Calamità naturali: c'è chi spala e… c'è chi parla

  02/01/2021

Di Redazione

La+n%c3%a9ef

Quàant  scumìincia  a fiucàa

 

la néef  l' è bèla de vardàa:

 paezàc biàanch, càalmo, cun na quèerta imaculàada;

però la te dà àanca na möcia de lauràa,

se te vóot pulìi curtìil e stràada.

 

Töti, incóo, prìma che la vàga vìa,

i pèensa a scatàa, cu  ‘l  telefunìin,

na quàal futugrafìa;

ma ghe n'è pòochi che ciàpa in màan pàala o badìil

per pulìi  el marciapée o  ‘l curtìil  ....

 

Na vòolta ugnöön spalàava el so tòch de marciapée

sèensa lasàa nièent.... indrée;

e pò  gh'éera i “ spaladùur” per stràada

che i pulìiva dùa gh'éera mìa pasàat la “ calàada”.

 

Adès töti i se lamèenta

e dées ghèi de néef la pàar diventàada na “ turmèenta”.

Incóo, però, el mùunt el và cuzé: de frèsa e de cùursa

perciò ‘l  è inütil  cüntàase la stòoria de “ l'ùursa”.

 

Cuzé mé sòo pö a chìi  dàaghe regiòon

e alùura me véen in mèent, delbòon, 

en véc pruèerbi che ‘l dizìiva:

“ spalàa la néef, “sbachetàa” li nùus, masàa la gèent 

J è trìi mestéer che sèerf  a nièent!!”

 

Cremona 31 dicembre 2020 - 

(testo originale 

 di Giacinto Zanetti)

L'autore

Giàcinto Zanetti, dopo aver prestato servizio per trentanove anni come maestro elementare, di cui gli ultimi ventidue presso la scuola di Bonemerse, ha prolungato la sua attività insegnando il dialetto, come opzionale, presso le classi quarte della Scuola Sacra Famiglia di Cremona. Ama comporre poesie in vernacolo e da fine dicitore le propone negli incontri richiesti da varie Associazioni, organizzati dal gruppo, a cui da tempo ormai appartiene, El Zách.

la neve

Quando inizia a nevicare 

la neve è bella da guardare:

paesaggio bianco, calmo, con una coperta immacolata;

però ti porta anche tanto lavoro

se vuoi pulire cortile e strada.

 

Tutti, oggi, prima che vada via,

pensano a scattare, col telefonino,

qualche fotografia;

ma ce ne sono pochi che prendono in mano pala o badile 

per pulire il marciapiede o il cortile... 

 

Una volta ciascuno spalava il suo pezzo di marciapiede 

senza lasciare nulla... indietro;

poi c'erano gli “spalatori” per strada 

che pulivano dove non era passata la “calata”.

 

Adesso tutti si lamentano 

e dieci centimetri di neve sembrano diventati una “tormenta”.

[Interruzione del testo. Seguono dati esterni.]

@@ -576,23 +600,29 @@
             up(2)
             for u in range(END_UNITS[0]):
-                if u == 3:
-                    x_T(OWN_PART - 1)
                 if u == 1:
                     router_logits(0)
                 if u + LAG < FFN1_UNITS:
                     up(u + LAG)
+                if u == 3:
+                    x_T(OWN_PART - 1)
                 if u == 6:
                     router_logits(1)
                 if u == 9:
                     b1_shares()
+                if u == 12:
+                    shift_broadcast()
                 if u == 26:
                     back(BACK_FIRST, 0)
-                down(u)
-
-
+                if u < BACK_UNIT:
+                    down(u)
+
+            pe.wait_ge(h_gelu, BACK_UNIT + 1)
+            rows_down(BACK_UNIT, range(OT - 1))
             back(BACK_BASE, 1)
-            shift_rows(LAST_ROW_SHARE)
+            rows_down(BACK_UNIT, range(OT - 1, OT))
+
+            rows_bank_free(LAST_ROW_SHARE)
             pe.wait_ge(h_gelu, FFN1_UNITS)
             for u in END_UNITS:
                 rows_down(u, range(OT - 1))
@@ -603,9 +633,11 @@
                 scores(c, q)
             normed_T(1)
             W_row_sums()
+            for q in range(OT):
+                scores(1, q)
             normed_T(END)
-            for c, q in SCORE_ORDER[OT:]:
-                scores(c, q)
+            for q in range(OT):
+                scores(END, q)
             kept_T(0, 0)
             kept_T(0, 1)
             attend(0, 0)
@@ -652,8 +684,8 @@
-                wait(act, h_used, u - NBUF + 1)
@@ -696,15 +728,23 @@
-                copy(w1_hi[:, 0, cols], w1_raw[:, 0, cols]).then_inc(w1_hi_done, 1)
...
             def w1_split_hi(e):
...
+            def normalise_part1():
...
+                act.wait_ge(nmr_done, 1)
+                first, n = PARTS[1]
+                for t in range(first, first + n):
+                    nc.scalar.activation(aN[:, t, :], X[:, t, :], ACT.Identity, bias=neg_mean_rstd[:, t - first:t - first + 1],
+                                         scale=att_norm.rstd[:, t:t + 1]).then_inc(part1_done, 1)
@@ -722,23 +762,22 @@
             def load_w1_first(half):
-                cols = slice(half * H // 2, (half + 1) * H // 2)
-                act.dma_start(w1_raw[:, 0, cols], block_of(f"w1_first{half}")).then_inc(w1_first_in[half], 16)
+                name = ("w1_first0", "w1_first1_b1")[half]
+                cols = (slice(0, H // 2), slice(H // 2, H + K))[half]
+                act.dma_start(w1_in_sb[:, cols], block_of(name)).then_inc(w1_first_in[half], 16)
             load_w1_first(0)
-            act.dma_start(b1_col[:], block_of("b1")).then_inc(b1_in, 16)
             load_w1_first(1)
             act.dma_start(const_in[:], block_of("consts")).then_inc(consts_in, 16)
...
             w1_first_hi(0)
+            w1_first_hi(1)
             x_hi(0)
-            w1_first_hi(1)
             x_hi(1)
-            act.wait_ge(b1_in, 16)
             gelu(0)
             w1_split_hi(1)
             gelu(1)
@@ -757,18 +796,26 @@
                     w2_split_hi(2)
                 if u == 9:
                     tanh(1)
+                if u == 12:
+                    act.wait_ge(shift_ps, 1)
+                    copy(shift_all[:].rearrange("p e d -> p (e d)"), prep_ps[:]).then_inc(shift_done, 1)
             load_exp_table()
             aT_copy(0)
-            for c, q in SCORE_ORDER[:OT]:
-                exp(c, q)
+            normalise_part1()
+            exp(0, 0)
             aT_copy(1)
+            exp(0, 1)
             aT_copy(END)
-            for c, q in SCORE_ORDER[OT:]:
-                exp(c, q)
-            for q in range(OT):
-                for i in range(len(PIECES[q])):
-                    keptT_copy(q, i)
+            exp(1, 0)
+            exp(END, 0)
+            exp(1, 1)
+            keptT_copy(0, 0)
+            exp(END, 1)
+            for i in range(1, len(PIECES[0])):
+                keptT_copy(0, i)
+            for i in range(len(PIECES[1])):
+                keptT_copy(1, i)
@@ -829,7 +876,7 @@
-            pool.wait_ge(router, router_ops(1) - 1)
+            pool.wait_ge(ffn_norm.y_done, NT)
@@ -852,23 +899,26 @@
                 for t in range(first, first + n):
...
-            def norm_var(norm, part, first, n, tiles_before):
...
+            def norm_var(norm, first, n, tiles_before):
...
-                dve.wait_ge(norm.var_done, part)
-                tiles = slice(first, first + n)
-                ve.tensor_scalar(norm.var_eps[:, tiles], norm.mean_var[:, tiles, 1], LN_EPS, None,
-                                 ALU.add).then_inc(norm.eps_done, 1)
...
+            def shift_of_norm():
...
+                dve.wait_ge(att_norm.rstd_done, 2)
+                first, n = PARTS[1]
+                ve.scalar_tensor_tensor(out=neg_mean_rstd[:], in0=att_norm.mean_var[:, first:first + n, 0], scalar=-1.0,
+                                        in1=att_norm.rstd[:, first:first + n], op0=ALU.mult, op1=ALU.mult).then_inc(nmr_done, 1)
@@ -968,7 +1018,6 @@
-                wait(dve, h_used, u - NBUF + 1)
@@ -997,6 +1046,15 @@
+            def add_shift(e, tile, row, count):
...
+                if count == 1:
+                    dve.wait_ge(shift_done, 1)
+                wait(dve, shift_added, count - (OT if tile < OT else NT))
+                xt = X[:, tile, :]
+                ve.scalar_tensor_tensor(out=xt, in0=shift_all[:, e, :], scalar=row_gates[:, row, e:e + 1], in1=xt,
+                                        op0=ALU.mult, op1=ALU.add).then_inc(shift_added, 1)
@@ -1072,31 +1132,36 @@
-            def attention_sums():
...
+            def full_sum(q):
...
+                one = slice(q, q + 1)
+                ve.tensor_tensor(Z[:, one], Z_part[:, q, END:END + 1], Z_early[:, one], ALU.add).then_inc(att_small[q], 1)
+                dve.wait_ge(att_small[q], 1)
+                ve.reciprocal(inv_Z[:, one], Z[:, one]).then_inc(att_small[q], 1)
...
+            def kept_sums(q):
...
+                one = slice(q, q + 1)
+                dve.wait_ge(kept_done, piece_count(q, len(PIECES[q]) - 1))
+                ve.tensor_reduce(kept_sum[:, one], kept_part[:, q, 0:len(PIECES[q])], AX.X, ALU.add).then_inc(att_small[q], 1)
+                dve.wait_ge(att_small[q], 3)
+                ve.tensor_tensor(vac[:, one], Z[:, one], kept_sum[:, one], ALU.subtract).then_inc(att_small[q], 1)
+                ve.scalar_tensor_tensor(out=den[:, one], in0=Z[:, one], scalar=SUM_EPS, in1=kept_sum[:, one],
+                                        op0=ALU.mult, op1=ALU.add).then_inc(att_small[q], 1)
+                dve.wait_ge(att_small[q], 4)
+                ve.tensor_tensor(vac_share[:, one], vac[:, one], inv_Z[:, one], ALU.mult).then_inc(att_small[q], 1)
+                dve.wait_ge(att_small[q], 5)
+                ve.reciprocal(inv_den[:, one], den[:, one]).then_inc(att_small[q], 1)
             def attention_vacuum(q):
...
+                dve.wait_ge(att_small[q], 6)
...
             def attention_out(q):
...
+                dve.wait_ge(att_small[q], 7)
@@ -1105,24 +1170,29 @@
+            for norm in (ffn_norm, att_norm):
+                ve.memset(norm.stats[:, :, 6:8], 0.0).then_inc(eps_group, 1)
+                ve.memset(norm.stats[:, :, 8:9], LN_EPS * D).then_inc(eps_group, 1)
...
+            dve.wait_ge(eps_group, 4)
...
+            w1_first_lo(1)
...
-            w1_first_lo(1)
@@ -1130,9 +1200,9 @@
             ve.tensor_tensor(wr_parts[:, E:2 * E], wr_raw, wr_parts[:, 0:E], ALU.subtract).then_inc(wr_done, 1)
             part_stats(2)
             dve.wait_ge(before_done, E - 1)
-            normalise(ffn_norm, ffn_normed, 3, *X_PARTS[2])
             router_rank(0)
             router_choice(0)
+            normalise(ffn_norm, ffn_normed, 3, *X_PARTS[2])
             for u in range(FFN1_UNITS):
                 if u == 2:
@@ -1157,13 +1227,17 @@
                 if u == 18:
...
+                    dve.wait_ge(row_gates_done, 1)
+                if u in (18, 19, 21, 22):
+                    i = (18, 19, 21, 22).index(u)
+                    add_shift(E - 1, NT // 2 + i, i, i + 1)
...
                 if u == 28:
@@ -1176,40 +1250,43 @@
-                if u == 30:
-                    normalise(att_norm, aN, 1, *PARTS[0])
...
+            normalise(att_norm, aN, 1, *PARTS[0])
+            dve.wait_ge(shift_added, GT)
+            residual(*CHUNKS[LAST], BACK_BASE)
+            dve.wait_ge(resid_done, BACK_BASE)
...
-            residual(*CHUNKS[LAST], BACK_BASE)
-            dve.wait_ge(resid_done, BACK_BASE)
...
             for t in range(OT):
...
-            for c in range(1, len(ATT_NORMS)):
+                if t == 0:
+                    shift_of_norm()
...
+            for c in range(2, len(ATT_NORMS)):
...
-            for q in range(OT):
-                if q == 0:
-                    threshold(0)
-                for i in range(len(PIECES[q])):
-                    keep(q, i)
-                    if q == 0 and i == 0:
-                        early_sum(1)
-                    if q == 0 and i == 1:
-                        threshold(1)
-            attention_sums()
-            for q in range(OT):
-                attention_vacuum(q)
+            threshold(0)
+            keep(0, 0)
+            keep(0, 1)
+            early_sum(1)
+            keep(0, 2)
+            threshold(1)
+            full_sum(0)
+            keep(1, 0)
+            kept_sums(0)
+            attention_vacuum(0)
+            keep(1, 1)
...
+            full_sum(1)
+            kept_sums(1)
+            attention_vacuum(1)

Oggi,tuttavia, il mondo va così: di fretta e di corsa

perciò è inutile raccontarsi la storia “dell'orsa”.

 

Così io non so più a chi dare ragione 

e allora mi viene in mente, davvero,

un vecchio proverbio che diceva:

“spalare la neve, “percuotere “ le noci, uccidere la gente 

sono tre lavori che non servono a niente!!”

 

(testo tradotto 

 da Clara Rossini)

 

Clara Rossini, figlia del primo Sindaco socialista del dopoguerra Gino, coniugata Zanetti (l'autore), è stata come lui per lunghi anni insegnante elementare. Forse ispira più facilmente il vernacoliere e, sicuramente, ci è di grande aiuto, nella traduzione in italiano (concepita all'insegna di una divulgazione parallela)

Si sarà, da tempo, ben compreso che questa rubrica dedicata alla cultura popolare ed alla lingua dialettale espressa in poesia non persegue solo una finalità estetizzante.

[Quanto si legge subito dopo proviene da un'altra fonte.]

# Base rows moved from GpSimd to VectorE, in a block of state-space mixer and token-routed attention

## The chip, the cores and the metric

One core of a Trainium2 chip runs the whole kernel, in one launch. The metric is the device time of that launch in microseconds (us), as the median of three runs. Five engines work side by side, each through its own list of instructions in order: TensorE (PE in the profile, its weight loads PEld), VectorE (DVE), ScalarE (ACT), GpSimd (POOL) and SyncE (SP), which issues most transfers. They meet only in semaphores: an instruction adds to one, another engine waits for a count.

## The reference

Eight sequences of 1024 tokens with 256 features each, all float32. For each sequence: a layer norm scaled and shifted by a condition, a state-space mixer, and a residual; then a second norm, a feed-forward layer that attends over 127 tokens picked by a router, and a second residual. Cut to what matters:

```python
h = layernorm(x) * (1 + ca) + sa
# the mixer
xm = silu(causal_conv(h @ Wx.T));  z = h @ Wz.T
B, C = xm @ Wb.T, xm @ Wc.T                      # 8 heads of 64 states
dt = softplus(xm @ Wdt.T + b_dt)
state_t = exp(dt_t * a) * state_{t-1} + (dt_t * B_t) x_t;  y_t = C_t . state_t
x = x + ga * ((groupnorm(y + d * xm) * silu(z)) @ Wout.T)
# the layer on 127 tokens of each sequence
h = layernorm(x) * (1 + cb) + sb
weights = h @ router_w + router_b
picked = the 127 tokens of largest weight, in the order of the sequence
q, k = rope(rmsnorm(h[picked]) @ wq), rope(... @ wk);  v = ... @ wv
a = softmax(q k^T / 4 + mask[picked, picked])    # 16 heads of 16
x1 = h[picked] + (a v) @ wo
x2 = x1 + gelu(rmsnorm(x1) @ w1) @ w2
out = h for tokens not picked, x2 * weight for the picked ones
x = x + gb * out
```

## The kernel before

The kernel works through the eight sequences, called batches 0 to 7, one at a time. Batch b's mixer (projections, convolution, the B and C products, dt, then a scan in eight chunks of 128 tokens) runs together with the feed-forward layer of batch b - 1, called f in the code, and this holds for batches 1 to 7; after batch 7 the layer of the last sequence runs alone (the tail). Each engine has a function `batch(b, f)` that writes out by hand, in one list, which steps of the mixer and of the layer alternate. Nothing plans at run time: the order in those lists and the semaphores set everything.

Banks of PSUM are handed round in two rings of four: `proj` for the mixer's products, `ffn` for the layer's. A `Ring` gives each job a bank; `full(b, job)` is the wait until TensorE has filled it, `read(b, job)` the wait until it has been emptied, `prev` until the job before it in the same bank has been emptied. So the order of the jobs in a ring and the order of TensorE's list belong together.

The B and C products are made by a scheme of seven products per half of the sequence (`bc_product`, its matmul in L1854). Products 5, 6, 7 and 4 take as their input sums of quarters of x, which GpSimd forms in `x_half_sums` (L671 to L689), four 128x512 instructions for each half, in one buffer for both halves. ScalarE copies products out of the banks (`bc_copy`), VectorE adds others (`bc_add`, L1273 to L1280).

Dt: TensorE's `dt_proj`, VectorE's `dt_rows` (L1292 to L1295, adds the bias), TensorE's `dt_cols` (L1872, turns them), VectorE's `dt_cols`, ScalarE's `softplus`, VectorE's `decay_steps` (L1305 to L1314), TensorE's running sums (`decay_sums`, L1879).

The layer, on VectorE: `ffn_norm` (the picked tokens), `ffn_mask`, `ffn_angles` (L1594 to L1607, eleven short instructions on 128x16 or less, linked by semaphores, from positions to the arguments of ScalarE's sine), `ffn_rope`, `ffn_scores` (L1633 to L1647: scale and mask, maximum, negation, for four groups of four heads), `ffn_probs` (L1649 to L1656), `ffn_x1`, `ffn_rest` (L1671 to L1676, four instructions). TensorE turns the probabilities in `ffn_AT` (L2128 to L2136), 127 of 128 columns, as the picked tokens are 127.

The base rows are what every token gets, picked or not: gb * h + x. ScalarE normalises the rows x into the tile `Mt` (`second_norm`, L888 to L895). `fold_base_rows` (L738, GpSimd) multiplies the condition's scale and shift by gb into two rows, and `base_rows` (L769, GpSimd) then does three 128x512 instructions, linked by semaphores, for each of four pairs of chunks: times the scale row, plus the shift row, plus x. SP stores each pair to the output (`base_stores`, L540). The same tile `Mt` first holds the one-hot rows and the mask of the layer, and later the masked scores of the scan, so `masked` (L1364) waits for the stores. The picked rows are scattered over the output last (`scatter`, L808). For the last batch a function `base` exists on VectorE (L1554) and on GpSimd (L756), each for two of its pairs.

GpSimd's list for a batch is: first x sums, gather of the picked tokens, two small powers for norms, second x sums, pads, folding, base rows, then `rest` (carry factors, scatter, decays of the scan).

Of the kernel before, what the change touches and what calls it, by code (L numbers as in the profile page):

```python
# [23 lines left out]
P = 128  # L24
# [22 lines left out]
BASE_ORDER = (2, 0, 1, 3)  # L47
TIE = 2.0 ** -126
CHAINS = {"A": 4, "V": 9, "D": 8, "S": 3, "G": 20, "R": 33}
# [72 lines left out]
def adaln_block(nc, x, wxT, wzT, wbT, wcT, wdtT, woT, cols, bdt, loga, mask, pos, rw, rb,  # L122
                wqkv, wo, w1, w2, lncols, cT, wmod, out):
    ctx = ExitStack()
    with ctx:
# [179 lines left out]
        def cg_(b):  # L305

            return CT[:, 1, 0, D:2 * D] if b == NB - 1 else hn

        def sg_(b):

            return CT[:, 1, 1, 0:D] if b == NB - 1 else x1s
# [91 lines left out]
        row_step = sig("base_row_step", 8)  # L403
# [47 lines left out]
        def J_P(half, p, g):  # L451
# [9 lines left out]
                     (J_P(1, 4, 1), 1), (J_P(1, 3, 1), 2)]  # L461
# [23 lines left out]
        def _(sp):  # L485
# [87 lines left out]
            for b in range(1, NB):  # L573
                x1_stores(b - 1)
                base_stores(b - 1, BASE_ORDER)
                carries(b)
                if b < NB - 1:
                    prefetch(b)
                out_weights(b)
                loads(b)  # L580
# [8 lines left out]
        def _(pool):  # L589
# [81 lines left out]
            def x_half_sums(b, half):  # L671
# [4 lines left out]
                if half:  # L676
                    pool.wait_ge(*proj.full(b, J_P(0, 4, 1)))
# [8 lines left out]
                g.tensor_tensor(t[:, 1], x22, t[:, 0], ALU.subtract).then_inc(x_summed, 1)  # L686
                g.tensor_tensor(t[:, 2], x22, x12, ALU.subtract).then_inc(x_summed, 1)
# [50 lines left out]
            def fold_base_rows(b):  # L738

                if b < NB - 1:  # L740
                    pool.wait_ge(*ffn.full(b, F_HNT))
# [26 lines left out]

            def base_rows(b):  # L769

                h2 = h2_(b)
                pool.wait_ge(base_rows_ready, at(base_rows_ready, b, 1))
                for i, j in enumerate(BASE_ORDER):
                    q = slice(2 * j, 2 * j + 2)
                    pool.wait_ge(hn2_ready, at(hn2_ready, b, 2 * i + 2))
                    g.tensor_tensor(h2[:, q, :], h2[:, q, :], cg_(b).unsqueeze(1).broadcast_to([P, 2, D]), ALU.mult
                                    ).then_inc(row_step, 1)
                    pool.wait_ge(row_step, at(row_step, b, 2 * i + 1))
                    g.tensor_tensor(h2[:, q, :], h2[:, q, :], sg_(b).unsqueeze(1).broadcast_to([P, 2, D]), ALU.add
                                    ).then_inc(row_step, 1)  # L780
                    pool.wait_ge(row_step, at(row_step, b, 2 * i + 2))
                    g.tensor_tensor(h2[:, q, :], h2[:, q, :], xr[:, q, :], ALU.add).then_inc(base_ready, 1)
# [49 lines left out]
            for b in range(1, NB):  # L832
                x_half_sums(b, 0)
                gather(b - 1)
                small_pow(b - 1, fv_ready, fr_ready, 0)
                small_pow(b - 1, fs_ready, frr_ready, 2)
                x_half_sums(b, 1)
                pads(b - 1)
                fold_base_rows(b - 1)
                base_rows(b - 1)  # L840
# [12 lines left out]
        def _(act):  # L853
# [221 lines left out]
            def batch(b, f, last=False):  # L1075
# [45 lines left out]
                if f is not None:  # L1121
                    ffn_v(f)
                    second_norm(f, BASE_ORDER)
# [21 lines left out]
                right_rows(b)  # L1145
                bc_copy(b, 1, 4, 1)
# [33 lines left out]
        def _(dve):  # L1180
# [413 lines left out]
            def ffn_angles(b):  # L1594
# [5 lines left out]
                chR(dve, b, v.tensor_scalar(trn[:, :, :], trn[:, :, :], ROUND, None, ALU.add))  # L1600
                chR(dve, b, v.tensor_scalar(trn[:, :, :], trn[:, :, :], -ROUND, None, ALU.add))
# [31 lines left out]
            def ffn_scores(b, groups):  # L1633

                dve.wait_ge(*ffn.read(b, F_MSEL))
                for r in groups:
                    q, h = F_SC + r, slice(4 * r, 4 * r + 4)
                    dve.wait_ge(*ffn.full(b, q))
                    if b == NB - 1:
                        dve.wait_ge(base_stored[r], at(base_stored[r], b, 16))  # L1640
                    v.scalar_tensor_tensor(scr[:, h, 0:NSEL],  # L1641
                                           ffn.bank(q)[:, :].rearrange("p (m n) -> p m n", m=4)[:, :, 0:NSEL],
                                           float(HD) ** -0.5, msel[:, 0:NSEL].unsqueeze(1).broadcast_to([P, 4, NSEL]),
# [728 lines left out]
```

Per essere aderenti alla mission, che ispira la creatività in versi o in prosa, beneficiamo, diciamo così, del vantaggio di metterci alla ruota delle pillole di saggezza veicolate dalla testimonianza degli autori.

In questo caso, addirittura, abbiamo sollecitato Giacinto Zanetti ad una composizione suscettibile di tirare l'intemerata già anticipata in un'edizione del forum dei lettori de L'Eco. In materia di nevicate e di virtù civili. Ecco la nostra chiosa al tormentone scatenato dagli effetti indesiderate della nevicata di fine anno.

Calamità naturali: c'è chi spala e… c'è chi parla

Non procediamo oltre in questa breve riflessione, se prima non esponiamo la nostra idiosincrasia nei confronti di quella diffusa, ampia, insistita abitudine di prendere pretesto da qualsivoglia accadimento per occupare visibilità e per “cantargliele” all'establishment.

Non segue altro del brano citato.